═══ Data for this exercise ═══

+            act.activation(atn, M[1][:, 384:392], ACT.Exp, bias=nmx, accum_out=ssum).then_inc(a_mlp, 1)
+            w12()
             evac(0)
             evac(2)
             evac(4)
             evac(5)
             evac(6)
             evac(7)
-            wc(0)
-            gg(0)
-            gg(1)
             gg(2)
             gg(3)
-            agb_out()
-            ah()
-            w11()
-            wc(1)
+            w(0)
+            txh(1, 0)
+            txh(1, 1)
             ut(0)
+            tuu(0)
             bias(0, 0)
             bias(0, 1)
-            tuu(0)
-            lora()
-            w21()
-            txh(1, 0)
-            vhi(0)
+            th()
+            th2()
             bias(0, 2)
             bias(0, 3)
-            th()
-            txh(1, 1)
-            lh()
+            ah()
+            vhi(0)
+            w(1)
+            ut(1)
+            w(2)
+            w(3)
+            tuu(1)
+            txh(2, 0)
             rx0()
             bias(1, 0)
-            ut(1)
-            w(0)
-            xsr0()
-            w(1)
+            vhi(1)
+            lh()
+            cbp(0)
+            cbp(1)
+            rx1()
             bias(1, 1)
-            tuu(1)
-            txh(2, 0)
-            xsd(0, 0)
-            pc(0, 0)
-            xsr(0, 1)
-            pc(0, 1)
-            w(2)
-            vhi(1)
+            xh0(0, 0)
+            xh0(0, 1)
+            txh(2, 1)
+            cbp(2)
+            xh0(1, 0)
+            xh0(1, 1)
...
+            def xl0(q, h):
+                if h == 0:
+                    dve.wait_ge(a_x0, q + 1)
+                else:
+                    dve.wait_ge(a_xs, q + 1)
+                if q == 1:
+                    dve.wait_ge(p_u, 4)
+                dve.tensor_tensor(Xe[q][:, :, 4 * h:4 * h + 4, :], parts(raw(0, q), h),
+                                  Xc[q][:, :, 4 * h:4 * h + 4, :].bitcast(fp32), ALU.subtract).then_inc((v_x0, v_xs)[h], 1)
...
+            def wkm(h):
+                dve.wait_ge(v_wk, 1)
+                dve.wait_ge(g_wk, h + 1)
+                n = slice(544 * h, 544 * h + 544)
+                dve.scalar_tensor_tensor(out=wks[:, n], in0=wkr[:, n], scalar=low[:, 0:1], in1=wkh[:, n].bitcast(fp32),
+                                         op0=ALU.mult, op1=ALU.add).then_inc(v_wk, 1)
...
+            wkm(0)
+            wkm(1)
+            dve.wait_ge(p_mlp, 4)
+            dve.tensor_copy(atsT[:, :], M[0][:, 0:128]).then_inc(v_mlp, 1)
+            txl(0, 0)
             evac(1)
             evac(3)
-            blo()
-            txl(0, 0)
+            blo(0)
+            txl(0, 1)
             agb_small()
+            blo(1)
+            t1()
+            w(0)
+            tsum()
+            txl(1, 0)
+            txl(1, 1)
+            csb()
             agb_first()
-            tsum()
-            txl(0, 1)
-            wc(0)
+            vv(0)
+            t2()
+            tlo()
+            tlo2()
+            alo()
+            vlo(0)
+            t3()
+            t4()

═══

* What the task asks: Copy each line of the listing that contains "bias".

* The answer:
+            act.activation(atn, M[1][:, 384:392], ACT.Exp, bias=nmx, accum_out=ssum).then_inc(a_mlp, 1)
             bias(0, 0)
             bias(0, 1)
             bias(0, 2)
             bias(0, 3)
             bias(1, 0)
             bias(1, 1)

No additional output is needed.